L’examen radiographique a permis de mettre en évidence la présence chez Noisette d’un mégaoesophage. Cette anomalie se caractérise par un défaut de contraction associé à une dilatation de l’œsophage. Ce dernier ne se contracte plus correctement et par conséquent, les aliments, la salive et l’eau peinent à être dirigés dans l’estomac pour la digestion, ce qui explique les vomissements/régurgitations.

Les causes de cette anomalie sont multiples : elle peut être congénitale ou survenir à la suite de pathologies neurologique, musculaire, vasculaire, hormonale, toxique, cardiaque etc. ou encore être une conséquence de certaines maladies.

Traitement initial

Il est nécessaire et important de rechercher la cause du mégaoesophage de Noisette car celle-ci permettra au vétérinaire de mettre en place le traitement le plus efficace possible.

Des analyses de sang (examens biochimiques et hormonaux) et de selles sont effectuées mais ne révèlent pas d’anomalie.

Un traitement symptomatique est prescrit dans un premier temps afin d’améliorer le confort de Noisette : pansement gastrique, antiacide, anti-vomitif. Des mesures d’hygiène sont également mises en place afin d’éviter les régurgitations et vomissements : changement d’alimentation (croquettes gastro intestinal de Royal Canin), fractionnement des repas et alimentation surélevée afin de faciliter la « descente » des aliments vers l’estomac.

Résultats et suivi

Après trois semaines de traitement, l’état de Noisette ne s’est pas amélioré. Elle continue de vomir et de régurgiter plusieurs fois par jour. Elle a perdu 600 grammes.

Le docteur Maira poursuit les recherches afin de déterminer la cause de ce mégaoesophage. Une échographie cardiaque est effectuée ; elle se révèle normale, supprimant ainsi l’hypothèse cardio-vasculaire. L’échographie abdominale réalisée suggère un épaississement de la paroi de l’intestin qui pourrait être la conséquence d’une maladie intestinale (elle-même à l’origine du mégaoesophage). Noisette est donc référée par le docteur Maira à l’Ecole Nationale Vétérinaire de Maison Alfort, afin d’y réaliser une endoscopie avec biopsie de la paroi intestinale. Ces examens sont confiés au Docteur Freiche. L’analyse microscopique du prélèvement par le laboratoire révèle une Maladie Inflammatoire Chronique de l’Intestin (MICI), qui correspondant approximativement à la maladie de Crohn chez l’humain, et serait à l’origine du mégaoesophage.

Un nouveau traitement à base d’anti-inflammatoires à très faible dose est prescrit.

Perte de poids importante avant le rendez-vous à Maison-Alfort

Quelques semaines plus tard, Noisette ne vomit plus et a repris du poids. Elle régurgite parfois de petite quantité d’eau après avoir bu, mais de façon moins fréquente et en plus faible quantité que précédemment. Elle peut désormais retrouver une vie de chien quasi normale et retourner chez son vétérinaire une fois par an pour sa visite vaccinale uniquement.

Conclusion

Comme vous avez pu le constater, le diagnostique du vétérinaire s’effectue en cascade et par éviction, en privilégiant l’hypothèse la plus courante dans un premier temps puis en tentant d’écarter les hypothèses les unes après les autres.

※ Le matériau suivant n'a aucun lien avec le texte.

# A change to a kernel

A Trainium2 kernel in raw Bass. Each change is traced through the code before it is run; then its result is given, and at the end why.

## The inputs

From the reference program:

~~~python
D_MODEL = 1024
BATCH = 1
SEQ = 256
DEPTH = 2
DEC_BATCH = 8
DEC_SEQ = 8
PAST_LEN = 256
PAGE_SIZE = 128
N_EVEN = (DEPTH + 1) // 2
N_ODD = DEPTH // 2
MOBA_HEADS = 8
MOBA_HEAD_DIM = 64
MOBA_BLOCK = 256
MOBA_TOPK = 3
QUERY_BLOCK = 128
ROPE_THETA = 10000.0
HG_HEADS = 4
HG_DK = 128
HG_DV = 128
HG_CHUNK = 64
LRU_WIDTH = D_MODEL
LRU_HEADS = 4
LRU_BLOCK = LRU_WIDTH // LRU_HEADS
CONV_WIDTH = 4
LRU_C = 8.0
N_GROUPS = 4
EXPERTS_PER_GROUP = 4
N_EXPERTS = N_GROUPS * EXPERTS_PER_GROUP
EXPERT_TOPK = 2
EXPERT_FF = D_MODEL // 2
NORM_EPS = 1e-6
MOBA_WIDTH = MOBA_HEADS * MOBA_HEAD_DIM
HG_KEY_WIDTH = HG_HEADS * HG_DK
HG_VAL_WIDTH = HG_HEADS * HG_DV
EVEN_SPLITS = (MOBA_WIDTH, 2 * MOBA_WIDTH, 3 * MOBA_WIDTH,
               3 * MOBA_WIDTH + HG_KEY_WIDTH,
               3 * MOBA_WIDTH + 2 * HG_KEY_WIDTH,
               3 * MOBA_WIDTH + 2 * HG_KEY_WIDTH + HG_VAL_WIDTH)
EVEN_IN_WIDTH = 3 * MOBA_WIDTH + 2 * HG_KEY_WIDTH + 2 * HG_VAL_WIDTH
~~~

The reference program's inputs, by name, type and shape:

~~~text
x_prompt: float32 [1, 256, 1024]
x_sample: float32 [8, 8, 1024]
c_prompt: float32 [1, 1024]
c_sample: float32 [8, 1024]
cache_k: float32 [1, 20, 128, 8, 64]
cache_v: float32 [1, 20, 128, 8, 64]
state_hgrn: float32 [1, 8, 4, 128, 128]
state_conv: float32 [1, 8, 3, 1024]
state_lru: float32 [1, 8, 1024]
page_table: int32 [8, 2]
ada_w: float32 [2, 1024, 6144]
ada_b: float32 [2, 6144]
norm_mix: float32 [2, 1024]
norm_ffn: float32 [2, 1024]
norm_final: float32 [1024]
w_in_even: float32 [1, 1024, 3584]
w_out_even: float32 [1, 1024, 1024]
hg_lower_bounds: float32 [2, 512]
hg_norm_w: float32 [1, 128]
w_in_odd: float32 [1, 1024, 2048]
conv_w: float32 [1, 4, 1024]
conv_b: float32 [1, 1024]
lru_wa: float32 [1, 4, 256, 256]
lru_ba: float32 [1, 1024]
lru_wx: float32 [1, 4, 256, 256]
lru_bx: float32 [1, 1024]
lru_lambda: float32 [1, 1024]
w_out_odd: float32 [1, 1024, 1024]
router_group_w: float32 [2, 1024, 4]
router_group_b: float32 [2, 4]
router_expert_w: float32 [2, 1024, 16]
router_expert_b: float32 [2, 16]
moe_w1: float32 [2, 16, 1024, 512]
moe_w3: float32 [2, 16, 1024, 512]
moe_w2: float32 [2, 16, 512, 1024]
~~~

Malgré la présence à la clinique de matériel performant (radiographie, échographe, analyseur etc), il arrive toutefois que l’avis d’un confrère spécialiste soit nécessaire. Ici le docteur Maira a souhaité envoyer Noisette à Maison Alfort pour plusieurs raisons : effectuer une endoscopie, examen que nous ne proposons pas, et être prise en charge par une des meilleurs vétérinaires en matière de médecine interne.